What is required: Please repeat the records below exactly, but only from the line that contains "turn_quad(q + 1)" onward, ending with the last line.

(Stored records)

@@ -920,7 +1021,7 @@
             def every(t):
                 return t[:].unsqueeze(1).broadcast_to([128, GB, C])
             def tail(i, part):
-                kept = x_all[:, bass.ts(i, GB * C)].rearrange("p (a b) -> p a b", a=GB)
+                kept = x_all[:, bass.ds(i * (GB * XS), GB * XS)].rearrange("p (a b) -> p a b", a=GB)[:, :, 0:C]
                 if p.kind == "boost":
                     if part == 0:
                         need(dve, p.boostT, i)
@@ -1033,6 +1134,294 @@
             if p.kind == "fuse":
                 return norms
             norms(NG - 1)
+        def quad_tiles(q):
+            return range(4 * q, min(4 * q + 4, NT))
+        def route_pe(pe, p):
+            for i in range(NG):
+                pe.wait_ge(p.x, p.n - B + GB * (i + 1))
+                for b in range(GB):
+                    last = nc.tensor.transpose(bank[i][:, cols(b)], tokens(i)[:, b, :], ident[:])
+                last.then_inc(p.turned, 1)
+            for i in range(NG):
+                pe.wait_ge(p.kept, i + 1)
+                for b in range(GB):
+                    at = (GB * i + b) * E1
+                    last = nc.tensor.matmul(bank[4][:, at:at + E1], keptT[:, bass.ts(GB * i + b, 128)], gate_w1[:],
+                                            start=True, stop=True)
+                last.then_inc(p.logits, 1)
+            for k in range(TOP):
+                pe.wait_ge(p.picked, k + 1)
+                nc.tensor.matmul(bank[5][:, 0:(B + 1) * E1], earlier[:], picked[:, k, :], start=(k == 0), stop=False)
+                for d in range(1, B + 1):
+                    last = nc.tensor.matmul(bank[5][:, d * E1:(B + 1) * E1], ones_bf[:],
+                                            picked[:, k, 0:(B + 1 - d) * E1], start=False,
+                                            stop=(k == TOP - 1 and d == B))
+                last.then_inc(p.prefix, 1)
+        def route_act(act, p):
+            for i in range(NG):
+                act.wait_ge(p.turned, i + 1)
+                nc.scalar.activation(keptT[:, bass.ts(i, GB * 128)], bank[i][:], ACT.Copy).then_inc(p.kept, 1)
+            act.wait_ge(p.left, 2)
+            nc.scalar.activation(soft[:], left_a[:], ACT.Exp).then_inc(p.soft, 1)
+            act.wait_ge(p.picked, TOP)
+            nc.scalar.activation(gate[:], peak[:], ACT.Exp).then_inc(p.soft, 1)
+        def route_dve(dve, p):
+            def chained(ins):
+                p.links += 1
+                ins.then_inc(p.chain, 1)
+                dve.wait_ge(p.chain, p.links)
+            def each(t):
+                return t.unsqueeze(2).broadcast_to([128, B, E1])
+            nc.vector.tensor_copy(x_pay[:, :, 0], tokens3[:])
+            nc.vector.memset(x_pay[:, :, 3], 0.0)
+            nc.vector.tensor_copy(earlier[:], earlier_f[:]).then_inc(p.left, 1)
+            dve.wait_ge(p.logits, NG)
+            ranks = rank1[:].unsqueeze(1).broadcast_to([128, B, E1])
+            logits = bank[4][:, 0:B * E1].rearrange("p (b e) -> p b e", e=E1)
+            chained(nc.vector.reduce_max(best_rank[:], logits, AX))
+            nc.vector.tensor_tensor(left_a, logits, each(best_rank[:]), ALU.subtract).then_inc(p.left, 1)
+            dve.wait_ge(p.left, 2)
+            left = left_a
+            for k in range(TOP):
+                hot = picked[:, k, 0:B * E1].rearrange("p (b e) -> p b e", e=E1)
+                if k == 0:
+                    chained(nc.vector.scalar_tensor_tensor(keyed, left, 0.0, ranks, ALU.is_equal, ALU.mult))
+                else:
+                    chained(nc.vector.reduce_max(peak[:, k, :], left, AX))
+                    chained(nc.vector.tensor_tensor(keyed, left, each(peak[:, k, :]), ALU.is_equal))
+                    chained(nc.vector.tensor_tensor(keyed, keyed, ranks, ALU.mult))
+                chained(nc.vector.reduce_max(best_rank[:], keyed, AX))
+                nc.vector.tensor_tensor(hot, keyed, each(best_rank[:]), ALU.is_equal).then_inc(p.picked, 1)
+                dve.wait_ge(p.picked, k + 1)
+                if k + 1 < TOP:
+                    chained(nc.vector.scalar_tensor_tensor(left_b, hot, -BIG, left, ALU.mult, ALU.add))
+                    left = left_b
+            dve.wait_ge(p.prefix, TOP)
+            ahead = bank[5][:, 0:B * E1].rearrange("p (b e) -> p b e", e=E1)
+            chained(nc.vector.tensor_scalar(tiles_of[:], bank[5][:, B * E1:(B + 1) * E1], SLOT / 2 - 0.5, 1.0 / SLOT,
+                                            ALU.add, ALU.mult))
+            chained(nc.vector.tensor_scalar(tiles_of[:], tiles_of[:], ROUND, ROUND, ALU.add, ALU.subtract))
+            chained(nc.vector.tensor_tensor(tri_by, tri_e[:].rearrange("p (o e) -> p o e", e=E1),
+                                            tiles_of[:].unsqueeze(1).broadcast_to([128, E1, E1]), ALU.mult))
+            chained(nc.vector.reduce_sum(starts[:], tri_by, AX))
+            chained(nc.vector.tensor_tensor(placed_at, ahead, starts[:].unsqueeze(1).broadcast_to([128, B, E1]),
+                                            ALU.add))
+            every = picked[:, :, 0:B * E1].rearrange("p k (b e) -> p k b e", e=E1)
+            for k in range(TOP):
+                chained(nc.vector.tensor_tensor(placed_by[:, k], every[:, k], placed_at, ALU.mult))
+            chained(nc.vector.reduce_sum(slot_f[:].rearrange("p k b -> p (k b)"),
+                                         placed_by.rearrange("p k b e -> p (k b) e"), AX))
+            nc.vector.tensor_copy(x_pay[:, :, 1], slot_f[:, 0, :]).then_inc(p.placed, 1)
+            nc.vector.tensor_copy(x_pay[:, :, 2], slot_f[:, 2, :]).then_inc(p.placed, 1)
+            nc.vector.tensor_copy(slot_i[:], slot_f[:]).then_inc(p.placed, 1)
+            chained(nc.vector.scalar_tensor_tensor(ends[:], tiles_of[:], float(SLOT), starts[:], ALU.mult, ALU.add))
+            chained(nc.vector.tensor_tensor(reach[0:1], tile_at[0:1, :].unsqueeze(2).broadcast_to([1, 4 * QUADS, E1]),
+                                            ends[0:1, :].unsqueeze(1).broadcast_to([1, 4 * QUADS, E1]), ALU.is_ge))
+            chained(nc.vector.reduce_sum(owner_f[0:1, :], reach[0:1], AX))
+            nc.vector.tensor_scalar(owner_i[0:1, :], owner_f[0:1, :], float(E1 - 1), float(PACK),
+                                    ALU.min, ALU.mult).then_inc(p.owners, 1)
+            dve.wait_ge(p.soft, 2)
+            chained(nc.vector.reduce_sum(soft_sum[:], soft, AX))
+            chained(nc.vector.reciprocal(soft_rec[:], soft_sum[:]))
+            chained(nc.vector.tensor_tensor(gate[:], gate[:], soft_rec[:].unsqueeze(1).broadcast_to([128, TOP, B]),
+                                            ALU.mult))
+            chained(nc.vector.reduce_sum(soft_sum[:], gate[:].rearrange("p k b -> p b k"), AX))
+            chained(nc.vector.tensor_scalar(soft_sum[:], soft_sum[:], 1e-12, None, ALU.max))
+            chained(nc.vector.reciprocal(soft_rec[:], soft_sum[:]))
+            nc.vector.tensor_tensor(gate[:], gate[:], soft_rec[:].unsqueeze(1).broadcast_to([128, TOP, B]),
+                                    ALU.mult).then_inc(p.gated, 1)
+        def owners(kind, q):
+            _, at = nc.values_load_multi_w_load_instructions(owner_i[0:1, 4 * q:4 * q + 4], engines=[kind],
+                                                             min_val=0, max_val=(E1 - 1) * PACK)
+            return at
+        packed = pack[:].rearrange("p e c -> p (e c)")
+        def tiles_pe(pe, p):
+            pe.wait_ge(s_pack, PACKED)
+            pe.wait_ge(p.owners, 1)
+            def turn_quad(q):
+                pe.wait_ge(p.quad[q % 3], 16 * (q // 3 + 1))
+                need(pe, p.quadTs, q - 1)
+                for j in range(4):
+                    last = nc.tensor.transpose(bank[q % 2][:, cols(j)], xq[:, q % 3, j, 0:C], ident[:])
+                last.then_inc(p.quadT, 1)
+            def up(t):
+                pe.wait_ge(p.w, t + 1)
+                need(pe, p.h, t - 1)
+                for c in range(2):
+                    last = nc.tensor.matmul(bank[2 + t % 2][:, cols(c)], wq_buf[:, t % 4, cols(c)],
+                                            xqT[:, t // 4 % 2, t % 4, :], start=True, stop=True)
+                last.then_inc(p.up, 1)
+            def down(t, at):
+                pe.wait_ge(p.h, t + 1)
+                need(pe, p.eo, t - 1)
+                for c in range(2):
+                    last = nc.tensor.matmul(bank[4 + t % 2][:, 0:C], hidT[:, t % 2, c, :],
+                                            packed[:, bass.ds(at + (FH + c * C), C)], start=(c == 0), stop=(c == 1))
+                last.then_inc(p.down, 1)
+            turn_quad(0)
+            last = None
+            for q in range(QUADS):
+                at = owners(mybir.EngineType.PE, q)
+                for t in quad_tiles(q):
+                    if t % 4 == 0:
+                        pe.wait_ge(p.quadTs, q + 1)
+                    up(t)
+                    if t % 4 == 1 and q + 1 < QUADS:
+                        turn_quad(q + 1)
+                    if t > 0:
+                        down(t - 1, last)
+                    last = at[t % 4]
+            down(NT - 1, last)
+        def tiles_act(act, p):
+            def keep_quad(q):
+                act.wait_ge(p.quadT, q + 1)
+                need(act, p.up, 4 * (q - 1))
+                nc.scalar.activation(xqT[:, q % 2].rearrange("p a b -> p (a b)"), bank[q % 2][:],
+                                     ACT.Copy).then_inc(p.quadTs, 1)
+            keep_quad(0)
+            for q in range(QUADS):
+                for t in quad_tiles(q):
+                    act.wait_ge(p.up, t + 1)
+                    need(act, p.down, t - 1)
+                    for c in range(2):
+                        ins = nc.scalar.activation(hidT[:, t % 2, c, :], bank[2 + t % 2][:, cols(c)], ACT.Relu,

Reply:
+                        turn_quad(q + 1)
+                    if t > 0:
+                        down(t - 1, last)
+                    last = at[t % 4]
+            down(NT - 1, last)
+        def tiles_act(act, p):
+            def keep_quad(q):
+                act.wait_ge(p.quadT, q + 1)
+                need(act, p.up, 4 * (q - 1))
+                nc.scalar.activation(xqT[:, q % 2].rearrange("p a b -> p (a b)"), bank[q % 2][:],
+                                     ACT.Copy).then_inc(p.quadTs, 1)
+            keep_quad(0)
+            for q in range(QUADS):
+                for t in quad_tiles(q):
+                    act.wait_ge(p.up, t + 1)
+                    need(act, p.down, t - 1)
+                    for c in range(2):
+                        ins = nc.scalar.activation(hidT[:, t % 2, c, :], bank[2 + t % 2][:, cols(c)], ACT.Relu,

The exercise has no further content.